Well, actually yes :p. I did some canoeing last Friday and I haven't recovered yet. :)

Are you talking about canoeing, or ``canoeing''. When we went ``canoeing'' it involved a cooler full of beer and as the day progressed the cooler full of beer was spotted more and more often floating down the river next to a coule of upside down canoes and a bunch of guys trying to get the cooler back into a righted canoe before the precious contents were lost. But I digress... :)

Sounds nice :).
But this was a "social event" from my company so no alcohol.
Moreover, I don't drink alcohol. I don't trust myself to stop when I have too much :p.

Heh... booze was a little too fun for me too. I only drink it rarely now. Never more than a single drink at a time. But have I got some stories from the good old days :)

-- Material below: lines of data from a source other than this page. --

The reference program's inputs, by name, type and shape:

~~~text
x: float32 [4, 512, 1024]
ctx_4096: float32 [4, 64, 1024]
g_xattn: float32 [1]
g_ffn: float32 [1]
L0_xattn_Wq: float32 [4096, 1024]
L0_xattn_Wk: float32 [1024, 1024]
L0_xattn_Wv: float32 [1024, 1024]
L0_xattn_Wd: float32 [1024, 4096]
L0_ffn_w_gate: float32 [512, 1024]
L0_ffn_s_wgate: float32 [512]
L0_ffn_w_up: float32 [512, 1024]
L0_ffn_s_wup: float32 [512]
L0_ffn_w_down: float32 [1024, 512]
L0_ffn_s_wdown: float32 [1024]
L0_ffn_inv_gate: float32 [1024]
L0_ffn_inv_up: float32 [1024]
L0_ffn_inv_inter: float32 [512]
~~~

If we create a new offscreen surface (which I was not
talking about doing, I only said we have to recreate the primary (onscreen)
surface) with a different depth/format/etc than the original offscreen
surface, then we have effectively changed the X graphics mode and we would
need to use some sort of X extension to notify clients that all pixmaps and
visuals have been reset. If there is such an extension, I am not aware of
it.



I'm not familiar with DirectX nor the internal of X so maybe I used the wrong words. I'm not actually talking of changing what the X server think the screen resolution/depth is. But we can already have a different resolution/depth for the visual than for the monitor, which means that there is a conversion at some point when the depth doesn't match. So why can't you just throw away everything that is after the conversion? I would think that, at worst, if the conversion happens when drawing into the offscreen surface, all the buffers would have to be recreated and that X would just have to ask all X windows to redraw their content in the new offscreen buffer.

I think I see where you are confused.

I said previously that we can handle screen resolution changes because we essentially just enable scrollbars, if necessary, to allow the extra area to be viewed. With the Shadow GDI engine, that is all that has to be done.

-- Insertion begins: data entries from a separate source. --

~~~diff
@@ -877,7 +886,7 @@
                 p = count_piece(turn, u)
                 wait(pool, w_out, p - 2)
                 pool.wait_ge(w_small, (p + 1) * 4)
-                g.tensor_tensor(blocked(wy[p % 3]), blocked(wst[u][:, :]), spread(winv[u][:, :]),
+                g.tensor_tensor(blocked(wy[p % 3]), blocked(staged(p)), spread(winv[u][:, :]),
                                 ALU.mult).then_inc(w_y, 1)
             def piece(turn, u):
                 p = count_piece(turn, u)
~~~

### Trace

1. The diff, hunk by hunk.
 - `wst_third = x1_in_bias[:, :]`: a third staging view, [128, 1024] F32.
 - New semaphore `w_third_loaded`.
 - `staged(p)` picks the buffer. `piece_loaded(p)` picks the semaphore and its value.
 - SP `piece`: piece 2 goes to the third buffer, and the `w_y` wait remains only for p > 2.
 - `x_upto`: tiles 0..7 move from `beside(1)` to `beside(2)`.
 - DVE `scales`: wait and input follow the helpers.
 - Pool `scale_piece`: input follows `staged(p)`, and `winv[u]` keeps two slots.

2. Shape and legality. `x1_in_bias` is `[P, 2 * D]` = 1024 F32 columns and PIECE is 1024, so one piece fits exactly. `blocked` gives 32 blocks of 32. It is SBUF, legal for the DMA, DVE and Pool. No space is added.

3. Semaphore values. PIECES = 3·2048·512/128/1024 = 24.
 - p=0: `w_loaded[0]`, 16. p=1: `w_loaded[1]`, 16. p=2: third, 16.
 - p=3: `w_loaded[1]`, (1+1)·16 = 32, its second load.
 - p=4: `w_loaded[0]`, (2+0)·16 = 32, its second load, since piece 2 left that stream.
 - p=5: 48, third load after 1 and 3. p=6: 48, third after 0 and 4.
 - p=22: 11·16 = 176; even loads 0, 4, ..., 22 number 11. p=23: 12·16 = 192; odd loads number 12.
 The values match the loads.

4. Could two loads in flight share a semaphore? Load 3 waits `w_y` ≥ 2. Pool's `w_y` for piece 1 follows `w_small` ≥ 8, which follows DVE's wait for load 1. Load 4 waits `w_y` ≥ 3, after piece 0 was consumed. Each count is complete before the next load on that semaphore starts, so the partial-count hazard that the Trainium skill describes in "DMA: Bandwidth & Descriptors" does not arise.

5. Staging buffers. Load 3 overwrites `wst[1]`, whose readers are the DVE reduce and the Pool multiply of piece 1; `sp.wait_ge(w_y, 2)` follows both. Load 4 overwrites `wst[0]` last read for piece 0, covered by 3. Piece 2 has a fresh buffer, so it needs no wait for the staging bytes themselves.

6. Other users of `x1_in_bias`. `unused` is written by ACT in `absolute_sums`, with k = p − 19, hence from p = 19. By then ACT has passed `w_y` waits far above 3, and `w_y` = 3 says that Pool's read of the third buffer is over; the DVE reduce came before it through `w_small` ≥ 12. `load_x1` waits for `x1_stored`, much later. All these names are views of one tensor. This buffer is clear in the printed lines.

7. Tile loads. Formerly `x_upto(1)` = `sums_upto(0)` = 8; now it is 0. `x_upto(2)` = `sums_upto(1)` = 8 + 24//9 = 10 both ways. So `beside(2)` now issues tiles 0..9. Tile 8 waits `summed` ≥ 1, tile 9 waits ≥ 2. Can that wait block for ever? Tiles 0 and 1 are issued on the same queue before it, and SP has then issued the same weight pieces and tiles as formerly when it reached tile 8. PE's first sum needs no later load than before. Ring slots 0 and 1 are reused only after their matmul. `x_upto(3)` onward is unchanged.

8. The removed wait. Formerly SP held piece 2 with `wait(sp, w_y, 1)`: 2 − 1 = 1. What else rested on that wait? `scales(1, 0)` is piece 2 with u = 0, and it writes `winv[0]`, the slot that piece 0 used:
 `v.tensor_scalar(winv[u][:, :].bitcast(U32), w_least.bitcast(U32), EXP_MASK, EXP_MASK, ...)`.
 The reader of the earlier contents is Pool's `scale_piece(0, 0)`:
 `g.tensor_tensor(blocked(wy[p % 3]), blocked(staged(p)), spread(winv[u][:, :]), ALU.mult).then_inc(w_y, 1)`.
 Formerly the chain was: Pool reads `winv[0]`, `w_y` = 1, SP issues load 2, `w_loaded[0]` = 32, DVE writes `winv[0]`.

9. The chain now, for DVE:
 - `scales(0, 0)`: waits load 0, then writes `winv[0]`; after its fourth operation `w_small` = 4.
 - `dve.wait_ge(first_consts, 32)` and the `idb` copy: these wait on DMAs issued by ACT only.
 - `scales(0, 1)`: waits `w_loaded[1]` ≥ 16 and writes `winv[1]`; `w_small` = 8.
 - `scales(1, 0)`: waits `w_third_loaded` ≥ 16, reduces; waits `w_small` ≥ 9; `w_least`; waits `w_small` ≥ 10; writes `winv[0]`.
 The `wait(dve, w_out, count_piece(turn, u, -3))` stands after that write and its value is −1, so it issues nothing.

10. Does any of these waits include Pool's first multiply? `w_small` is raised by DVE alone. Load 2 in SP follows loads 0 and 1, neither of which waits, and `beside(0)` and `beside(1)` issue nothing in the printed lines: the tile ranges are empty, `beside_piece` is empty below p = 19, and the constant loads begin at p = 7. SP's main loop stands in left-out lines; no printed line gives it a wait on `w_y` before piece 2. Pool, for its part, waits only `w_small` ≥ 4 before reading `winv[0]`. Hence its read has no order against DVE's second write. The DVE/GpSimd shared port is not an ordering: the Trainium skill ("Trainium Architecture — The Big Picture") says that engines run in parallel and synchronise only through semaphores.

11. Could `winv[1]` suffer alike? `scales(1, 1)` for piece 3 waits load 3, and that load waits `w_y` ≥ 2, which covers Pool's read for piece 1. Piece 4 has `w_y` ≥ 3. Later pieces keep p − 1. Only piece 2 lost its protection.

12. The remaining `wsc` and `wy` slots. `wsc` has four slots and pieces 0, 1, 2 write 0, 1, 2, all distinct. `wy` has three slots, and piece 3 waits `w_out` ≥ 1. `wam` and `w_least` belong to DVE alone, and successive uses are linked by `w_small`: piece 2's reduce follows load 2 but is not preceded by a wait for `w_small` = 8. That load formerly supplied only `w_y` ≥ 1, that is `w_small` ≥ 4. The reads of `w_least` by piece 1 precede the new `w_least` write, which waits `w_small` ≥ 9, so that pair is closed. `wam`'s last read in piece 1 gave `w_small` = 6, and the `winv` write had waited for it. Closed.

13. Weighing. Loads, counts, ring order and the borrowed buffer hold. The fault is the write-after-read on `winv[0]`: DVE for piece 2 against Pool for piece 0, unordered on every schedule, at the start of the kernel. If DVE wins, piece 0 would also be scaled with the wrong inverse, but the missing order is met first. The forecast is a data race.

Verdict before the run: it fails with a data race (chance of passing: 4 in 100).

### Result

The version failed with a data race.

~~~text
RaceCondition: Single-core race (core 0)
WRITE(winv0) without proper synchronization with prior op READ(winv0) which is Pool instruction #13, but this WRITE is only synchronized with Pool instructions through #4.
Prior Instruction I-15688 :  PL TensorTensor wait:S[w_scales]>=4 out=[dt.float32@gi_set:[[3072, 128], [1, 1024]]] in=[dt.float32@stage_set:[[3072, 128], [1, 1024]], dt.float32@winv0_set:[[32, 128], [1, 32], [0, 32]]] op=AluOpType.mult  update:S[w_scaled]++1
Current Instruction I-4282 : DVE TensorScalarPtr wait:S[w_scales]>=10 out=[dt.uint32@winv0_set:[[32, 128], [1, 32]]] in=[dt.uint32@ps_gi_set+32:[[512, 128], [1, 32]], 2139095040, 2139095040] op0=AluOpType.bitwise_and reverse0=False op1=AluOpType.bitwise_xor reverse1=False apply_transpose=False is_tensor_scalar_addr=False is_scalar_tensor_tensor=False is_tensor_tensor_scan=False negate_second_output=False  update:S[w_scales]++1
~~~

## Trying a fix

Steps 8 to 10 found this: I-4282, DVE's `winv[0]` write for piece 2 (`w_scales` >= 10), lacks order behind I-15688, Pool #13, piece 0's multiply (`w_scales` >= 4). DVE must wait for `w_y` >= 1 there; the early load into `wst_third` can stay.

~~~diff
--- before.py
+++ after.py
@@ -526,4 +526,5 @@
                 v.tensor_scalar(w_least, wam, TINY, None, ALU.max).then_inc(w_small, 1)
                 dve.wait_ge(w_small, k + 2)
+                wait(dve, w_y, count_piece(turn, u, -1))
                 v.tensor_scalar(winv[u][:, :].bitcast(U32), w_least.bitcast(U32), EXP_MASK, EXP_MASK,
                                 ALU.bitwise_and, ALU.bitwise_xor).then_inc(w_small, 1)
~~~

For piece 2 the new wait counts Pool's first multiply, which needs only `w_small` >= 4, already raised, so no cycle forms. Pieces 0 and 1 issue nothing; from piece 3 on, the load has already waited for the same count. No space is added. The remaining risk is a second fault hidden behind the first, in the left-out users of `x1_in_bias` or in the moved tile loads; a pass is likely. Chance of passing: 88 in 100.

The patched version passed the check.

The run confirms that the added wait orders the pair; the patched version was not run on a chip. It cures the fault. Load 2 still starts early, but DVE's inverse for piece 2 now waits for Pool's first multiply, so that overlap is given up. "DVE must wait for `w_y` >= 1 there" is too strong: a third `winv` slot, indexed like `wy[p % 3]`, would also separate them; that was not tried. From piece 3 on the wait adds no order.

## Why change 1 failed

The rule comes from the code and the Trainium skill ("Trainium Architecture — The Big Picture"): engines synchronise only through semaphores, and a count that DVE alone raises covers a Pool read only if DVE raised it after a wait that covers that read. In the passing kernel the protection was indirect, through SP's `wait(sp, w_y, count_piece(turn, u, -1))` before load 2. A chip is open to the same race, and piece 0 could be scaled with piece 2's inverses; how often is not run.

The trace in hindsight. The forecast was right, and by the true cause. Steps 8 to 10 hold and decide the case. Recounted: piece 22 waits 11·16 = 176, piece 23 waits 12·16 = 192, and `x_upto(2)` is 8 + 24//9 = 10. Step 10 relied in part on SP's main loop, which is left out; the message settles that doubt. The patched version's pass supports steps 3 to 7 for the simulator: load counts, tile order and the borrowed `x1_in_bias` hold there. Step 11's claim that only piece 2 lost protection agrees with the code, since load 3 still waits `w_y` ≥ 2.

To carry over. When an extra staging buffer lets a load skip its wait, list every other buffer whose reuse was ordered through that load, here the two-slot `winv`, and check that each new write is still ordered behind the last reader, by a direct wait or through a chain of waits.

However, with the Shadow DirectDraw and Shadow DirectDraw Non-Locking engines we must release and recreate the primary surface using the same size as it had before. This is really just a technicality. You see, DirectDraw allows a surface to be larger than the screen size. But, when you change the screen resolution, DirectDraw requires that you release the primary surface and create again. DirectDraw doesn't care if you recreate the primary surface using the exact same parameters; rather, it just wants you to recreate it. Yes, this is silly, but that is what DirectDraw requires.

====

I also said previously that screen depth changes were much more disruptive than screen resolution changes.

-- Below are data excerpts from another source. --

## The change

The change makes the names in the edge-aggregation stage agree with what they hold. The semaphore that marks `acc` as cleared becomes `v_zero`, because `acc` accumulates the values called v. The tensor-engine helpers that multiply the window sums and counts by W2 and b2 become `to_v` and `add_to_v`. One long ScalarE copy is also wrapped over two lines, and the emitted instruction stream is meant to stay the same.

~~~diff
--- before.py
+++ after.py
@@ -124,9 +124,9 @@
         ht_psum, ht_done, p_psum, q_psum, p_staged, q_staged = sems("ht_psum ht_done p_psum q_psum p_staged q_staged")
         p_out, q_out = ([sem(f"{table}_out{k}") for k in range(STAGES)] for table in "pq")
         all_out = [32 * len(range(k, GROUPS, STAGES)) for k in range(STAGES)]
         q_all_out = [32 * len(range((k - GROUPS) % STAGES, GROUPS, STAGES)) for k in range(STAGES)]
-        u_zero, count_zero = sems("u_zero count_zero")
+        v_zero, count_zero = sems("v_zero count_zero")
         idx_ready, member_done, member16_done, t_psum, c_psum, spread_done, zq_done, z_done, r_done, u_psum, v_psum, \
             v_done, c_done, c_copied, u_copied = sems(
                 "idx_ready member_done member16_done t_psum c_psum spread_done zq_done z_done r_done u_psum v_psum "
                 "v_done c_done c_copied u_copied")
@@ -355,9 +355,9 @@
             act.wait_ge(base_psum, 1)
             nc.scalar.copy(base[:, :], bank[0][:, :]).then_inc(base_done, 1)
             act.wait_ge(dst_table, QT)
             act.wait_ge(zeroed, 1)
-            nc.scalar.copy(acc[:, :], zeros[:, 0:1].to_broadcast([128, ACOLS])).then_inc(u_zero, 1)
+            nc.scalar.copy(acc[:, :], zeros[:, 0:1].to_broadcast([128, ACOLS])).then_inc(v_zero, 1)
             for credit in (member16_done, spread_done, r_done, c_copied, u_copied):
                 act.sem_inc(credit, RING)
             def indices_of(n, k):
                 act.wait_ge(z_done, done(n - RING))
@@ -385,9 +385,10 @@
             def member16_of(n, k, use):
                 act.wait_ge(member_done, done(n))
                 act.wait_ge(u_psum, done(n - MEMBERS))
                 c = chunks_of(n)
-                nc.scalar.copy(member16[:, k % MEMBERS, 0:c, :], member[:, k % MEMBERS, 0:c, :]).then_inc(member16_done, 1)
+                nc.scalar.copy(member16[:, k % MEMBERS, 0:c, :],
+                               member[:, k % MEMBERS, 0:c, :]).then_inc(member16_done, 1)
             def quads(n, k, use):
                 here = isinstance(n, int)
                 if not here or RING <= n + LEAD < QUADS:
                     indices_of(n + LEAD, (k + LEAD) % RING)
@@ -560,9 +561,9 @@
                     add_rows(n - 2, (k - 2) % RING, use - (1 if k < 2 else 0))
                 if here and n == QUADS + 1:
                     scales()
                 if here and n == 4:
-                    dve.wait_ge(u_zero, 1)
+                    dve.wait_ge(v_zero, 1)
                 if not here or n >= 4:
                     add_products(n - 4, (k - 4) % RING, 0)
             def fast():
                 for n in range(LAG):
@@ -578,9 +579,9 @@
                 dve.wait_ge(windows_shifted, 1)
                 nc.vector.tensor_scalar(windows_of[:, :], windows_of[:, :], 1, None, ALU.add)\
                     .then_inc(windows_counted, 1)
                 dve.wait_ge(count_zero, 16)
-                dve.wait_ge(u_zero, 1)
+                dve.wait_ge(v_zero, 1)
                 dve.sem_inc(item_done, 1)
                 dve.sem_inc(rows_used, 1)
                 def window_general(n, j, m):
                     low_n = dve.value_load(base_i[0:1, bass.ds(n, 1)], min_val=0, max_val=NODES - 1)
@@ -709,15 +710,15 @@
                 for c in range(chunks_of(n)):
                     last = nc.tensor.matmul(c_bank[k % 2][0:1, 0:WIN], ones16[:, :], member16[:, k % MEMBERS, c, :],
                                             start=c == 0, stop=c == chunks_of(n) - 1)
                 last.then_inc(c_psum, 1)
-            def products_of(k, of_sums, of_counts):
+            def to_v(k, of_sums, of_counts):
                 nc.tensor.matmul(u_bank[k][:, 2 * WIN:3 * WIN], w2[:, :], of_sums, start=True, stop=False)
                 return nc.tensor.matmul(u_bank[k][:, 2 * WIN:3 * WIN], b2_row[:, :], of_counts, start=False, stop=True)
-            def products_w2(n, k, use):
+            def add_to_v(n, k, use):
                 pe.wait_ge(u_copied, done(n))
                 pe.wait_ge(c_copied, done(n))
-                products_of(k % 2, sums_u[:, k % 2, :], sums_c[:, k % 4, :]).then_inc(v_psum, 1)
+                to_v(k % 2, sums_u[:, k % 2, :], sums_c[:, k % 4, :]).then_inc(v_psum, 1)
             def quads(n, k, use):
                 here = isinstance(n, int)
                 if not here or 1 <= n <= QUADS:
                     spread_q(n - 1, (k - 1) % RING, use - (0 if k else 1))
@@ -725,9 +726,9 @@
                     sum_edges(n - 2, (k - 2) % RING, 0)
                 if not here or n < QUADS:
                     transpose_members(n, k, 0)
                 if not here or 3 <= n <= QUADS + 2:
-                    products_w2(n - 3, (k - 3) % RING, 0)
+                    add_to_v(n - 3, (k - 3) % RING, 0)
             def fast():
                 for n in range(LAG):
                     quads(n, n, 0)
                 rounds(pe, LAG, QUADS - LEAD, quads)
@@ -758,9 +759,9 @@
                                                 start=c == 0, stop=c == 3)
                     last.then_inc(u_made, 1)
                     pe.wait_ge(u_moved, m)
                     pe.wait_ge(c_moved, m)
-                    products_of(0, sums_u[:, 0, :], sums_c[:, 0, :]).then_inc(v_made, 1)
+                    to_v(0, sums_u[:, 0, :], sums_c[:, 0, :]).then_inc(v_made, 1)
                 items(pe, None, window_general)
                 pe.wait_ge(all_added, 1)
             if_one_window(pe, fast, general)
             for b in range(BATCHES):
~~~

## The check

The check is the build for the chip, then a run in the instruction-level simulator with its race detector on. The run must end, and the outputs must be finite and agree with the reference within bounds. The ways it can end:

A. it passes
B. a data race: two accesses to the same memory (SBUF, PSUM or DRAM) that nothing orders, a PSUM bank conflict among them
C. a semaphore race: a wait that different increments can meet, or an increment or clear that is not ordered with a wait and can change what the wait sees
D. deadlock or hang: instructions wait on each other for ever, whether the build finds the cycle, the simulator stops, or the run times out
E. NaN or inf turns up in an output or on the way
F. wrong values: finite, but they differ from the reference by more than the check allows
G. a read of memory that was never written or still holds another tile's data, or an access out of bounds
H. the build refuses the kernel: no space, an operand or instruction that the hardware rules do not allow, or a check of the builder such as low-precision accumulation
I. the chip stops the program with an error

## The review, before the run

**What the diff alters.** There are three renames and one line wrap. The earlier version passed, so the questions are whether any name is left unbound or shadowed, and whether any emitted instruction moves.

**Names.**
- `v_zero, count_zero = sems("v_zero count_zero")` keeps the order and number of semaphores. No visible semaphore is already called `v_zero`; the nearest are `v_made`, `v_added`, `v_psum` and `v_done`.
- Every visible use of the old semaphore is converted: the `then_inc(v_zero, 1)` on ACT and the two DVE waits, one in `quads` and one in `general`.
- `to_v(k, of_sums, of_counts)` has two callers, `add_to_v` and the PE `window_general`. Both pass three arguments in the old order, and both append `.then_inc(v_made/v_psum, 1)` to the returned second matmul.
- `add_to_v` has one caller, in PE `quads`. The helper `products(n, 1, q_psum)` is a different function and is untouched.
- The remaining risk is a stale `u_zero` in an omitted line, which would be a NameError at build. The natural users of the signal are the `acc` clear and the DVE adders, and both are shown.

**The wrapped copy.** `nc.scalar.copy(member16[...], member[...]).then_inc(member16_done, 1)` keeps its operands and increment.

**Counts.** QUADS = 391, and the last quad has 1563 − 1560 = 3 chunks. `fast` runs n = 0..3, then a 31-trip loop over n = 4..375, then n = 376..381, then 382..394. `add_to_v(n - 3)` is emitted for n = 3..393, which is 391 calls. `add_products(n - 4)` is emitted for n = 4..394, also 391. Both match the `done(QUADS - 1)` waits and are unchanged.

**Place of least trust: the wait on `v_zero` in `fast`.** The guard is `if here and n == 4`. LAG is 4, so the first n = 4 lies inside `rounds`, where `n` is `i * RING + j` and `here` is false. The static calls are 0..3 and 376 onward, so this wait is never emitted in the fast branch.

First, a little background on surfaces. We create an offscreen surface and we provide the X graphics layers with a pointer into the memory used to represent the pixels on that surface. All X graphics operations (fb, shadow, mi, etc.) are done by calculating offsets of various pixels in this ``framebuffer'' and applying various transformations to those pixels. Thus, a horizontal blue line would be drawn by offsetting to the start of that line, then flipping the value for the next x pixels to blue. The ``shadow'' layer in X allows graphics to be drawn to an offscreen framebuffer. Shadow keeps track of the regions in the offscreen fraembuffer that have been updated, and it occasionally calls a ``shadow update'' function that tells us to transfer those regions to the screen. DirectDraw has something called a ``primary surface'' that represents what is being displayed on the screen. When we want to display the updated bits of the offscreen framebuffer, we do a ``bit block transfer'' from the offscreen surface to the primary surface.

The offscreen surface and the primary surface usually have the same format (that is, they have the same pixel format that specifies how many bits for red, green, and blue and how many bits are used per pixel value in the framebuffer).

If the offscreen surface and the primary surface have the same format, then a bit block transfer between them is essentially a memory copy from the system memory to the video memory (with lots of fun synching issues that Windows takes care of for us). Imagine for a second that the offscreen surface was allowed to have a different format than the primary surface. Then a bit block transfer from the offscreen surface to the primary surface now must examine *every single pixel* and transform the color values from, say, 16 bits per pixel to 32 bits per pixel. That is a hell of a lot more complex than doing a simple memory transfer.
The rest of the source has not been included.